What’s in an acronym? Ask the FEC.

June 17, 2015

By Alana Wise

It’s all in the capitalization. Carly for America, a super PAC backing Republican presidential contender Carly Fiorina, has used crafty punctuation to settle a problem with the Federal Election Commission.

U.S. Republican presidential candidate Carly Fiorina speaks during a “Roast & Ride” campaign event in Iowa June 6, 2015. REUTERS/Dave Kaup

After the FEC warned the super PAC last month that their use of the candidate’s name violated agency regulations, the former Carly for America officially became “Conservative, Authentic, Responsive Leadership for You and for America” – in short, CARLY for America.
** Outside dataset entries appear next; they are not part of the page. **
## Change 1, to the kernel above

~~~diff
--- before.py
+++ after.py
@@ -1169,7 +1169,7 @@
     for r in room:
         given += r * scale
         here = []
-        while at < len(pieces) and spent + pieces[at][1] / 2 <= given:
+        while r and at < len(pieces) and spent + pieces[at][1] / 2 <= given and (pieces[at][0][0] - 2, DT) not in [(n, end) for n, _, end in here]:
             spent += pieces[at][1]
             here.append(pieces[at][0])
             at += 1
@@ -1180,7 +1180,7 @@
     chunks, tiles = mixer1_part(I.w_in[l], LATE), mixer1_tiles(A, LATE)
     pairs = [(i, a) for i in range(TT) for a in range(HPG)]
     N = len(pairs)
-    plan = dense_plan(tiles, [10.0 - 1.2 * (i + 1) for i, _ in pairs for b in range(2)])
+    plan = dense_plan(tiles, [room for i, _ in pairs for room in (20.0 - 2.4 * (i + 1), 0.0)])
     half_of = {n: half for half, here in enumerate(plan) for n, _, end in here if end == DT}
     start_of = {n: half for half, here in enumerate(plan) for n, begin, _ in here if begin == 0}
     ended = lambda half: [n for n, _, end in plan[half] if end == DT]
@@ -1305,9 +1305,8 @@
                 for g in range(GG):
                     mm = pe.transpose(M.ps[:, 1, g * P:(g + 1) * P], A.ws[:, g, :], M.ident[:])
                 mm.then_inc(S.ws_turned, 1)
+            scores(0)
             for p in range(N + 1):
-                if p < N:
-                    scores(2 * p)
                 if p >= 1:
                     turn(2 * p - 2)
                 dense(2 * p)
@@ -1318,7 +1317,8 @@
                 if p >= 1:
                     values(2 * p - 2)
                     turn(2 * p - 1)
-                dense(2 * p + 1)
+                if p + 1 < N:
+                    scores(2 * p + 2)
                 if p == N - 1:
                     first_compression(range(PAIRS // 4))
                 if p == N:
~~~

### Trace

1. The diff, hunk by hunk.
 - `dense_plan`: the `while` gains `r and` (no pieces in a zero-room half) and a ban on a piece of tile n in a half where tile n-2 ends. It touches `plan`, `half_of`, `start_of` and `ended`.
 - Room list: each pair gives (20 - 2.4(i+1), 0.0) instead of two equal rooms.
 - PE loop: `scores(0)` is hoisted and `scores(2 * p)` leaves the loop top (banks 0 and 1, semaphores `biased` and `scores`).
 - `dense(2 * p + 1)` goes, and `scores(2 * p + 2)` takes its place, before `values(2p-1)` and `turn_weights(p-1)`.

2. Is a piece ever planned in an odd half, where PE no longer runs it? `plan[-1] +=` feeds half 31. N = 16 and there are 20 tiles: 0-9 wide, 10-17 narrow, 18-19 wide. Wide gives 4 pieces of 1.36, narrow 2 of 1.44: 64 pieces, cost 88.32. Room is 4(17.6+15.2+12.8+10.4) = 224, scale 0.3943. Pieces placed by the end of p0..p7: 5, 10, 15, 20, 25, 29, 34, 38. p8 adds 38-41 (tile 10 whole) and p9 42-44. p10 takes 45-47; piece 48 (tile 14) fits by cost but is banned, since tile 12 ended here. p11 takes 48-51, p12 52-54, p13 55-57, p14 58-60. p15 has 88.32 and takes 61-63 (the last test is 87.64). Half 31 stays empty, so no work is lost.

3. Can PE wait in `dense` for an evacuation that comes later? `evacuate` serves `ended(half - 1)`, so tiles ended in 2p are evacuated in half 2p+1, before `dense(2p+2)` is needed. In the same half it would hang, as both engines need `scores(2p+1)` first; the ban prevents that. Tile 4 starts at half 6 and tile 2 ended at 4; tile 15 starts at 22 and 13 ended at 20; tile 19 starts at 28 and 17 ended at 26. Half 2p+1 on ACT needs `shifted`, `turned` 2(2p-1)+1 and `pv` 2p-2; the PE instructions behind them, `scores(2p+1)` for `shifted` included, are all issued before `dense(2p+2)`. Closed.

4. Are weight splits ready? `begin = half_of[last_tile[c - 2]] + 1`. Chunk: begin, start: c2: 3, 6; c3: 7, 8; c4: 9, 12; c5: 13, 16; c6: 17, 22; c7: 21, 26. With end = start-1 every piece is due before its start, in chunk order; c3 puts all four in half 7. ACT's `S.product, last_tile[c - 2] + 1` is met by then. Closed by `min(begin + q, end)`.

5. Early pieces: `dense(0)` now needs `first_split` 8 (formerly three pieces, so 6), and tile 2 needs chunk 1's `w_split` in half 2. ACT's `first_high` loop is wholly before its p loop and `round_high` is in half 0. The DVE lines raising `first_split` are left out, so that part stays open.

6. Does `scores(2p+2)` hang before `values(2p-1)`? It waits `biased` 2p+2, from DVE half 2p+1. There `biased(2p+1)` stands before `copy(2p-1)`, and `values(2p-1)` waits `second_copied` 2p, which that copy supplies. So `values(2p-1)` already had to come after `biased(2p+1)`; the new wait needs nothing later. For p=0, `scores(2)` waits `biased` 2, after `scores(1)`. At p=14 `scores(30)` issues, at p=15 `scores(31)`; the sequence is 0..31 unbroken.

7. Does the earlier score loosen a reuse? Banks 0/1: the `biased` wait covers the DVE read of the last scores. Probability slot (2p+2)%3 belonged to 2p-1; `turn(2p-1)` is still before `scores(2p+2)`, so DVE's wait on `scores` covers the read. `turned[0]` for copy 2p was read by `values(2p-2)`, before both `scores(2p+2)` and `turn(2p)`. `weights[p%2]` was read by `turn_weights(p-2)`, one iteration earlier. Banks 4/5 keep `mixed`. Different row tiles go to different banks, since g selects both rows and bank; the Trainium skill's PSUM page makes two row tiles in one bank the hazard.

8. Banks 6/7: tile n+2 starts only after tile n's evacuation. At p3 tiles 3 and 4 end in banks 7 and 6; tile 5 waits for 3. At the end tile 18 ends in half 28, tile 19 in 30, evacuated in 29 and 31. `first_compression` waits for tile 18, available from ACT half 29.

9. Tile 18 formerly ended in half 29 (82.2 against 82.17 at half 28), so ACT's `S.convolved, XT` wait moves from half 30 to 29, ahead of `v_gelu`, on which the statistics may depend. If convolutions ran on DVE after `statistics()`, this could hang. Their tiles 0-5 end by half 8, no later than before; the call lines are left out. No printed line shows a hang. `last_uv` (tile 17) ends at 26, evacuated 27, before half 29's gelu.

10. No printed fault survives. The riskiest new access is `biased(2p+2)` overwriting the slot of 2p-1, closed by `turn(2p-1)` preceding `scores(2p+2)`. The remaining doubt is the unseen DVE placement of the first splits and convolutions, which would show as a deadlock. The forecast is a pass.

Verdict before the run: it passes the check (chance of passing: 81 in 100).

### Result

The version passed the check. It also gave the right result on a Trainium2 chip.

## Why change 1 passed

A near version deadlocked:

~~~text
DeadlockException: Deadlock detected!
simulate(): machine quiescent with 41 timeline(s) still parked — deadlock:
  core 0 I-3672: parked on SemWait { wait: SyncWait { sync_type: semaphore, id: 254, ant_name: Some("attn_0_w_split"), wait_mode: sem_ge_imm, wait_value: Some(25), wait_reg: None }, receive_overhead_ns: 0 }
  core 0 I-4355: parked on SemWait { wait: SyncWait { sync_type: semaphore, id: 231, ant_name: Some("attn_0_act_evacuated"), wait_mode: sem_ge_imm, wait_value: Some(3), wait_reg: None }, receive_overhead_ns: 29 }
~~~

The organization’s nimble footwork may be enough to head off the wrath of the FEC,  which prohibits the use of candidates’ names in the name of a PAC unless the candidate has authorized them to do so. The FEC has given the PAC until next Monday to respond to the complaint.

If you don’t see much of a difference between the two titles, you’re not alone. By Wednesday, CARLY for America was trending on Twitter, with many of the comments critical of both the super PAC for the subtle name change and the FEC for leniency in enforcing their own rules.


It’s not the first time super PACs have gotten creative with their names to avoid bumping heads with the FEC. Back in 2013, super PAC Stand with Rand said that the Rand in question was actually noted author and libertarian royalty Ayn Rand, not libertarian-friendly, 2016 presidential hopeful Rand Paul, whom the group had previously showered with support.